Alain Bédard, dirigeant de TFI International, souligne que la mauvaise catégorisation des chauffeurs pose un sérieux problème pour les entreprises et les travailleurs du secteur, particulièrement dans un contexte économique tendu. Il décrit le phénomène du « chauffeur inc. » comme un véritable fléau pour le milieu du camionnage, permettant à certains acteurs peu scrupuleux de profiter indûment d’un avantage compétitif.

Lors d’une conférence avec des analystes, Bédard a exprimé sa frustration face à la perte de volume d’affaires due à une concurrence injuste exacerbée par une économie en berne. Il a déploré l’inaction face à cette situation critique qui sévit au Canada.

Le terme « chauffeur inc. » fait allusion à une classification inappropriée des employés en tant que travailleurs indépendants, les privant ainsi de protections et d’avantages sociaux essentiels. Cette pratique, considérée comme illégale et risquée, prive les travailleurs de droits fondamentaux comme la couverture en cas d’accident du travail, les heures supplémentaires, les congés payés, ou encore les indemnités de fin de mission.

Malgré certaines initiatives d’Ottawa pour contrer ce problème, les acteurs du secteur appellent à des actions plus concrètes pour endiguer une crise qui s’aggrave, nuisant à la rentabilité des entreprises et au bien-être des travailleurs dans un domaine déjà marqué par des marges faibles et des horaires contraignants.

Bédard critique le fait que des entreprises tirent un avantage concurrentiel de cette situation sans offrir les avantages dus à leurs chauffeurs, un problème qui persistera tant que des mesures significatives ne seront pas prises par les gouvernements à Ottawa, Québec, ou Toronto.

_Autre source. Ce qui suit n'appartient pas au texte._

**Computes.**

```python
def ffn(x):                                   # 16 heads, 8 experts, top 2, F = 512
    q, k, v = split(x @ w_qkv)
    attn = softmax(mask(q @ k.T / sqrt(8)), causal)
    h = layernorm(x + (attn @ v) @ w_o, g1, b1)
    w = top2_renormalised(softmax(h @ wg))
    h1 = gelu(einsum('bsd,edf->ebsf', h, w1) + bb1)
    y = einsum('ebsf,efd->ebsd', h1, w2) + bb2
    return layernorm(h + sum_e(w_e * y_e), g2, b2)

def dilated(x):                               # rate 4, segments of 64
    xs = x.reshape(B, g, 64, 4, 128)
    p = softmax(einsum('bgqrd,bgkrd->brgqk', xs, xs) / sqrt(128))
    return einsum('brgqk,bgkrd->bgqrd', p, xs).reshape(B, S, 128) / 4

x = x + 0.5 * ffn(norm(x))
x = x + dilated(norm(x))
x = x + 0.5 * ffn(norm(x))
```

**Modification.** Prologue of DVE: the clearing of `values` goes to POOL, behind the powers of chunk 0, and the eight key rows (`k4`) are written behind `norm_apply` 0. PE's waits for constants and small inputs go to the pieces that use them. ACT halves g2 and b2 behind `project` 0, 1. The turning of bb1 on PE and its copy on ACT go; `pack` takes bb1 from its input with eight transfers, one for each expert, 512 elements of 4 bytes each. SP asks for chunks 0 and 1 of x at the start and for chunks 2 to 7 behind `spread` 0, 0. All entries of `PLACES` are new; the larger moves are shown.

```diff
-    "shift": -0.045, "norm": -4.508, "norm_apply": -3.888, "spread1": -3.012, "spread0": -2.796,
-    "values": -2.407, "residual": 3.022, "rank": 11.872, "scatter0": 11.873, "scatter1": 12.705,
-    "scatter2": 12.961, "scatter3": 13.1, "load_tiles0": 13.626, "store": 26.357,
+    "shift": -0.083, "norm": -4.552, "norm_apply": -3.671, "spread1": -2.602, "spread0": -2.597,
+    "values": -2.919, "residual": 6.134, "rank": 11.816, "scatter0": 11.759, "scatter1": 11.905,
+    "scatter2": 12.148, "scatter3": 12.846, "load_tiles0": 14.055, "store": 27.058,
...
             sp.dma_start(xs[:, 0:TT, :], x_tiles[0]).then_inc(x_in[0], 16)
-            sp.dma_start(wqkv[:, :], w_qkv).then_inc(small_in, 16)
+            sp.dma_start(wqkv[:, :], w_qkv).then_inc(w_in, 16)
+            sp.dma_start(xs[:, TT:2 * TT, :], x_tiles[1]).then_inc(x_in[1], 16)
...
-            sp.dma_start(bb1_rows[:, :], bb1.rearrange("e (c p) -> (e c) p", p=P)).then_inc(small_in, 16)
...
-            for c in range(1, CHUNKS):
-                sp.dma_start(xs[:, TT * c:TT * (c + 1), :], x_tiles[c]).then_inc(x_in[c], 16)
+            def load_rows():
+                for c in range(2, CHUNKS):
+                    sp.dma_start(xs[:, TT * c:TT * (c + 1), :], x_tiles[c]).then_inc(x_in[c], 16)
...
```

Le gouvernement, par l’intermédiaire du ministère du Travail, a indiqué se concentrer sur une démarche éducative pour éliminer ces pratiques abusives, prévenant que les employeurs récidivistes seraient sanctionnés. L’Association du camionnage du Québec a présenté des propositions législatives et rencontré des officiels, soulignant l’impact financier considérable de cette problématique sur les contributions étatiques.

Des audits ont révélé une sous-déclaration significative des revenus des chauffeurs, témoignant de la prévalence de cette mauvaise classification. Les autorités ont renforcé les contrôles et les sanctions dans certaines régions, mais des voix s’élèvent pour réclamer des pénalités plus lourdes afin de dissuader ces pratiques déloyales, particulièrement préjudiciables aux nouveaux arrivants au Canada.

Des mesures budgétaires ont été annoncées pour améliorer la protection des travailleurs et combattre la classification erronée, et l’Agence du revenu du Canada a initié des campagnes éducatives ciblant les pratiques fiscales spécifiques aux « entreprises de prestation de services personnels » afin d’orienter les futures actions de conformité.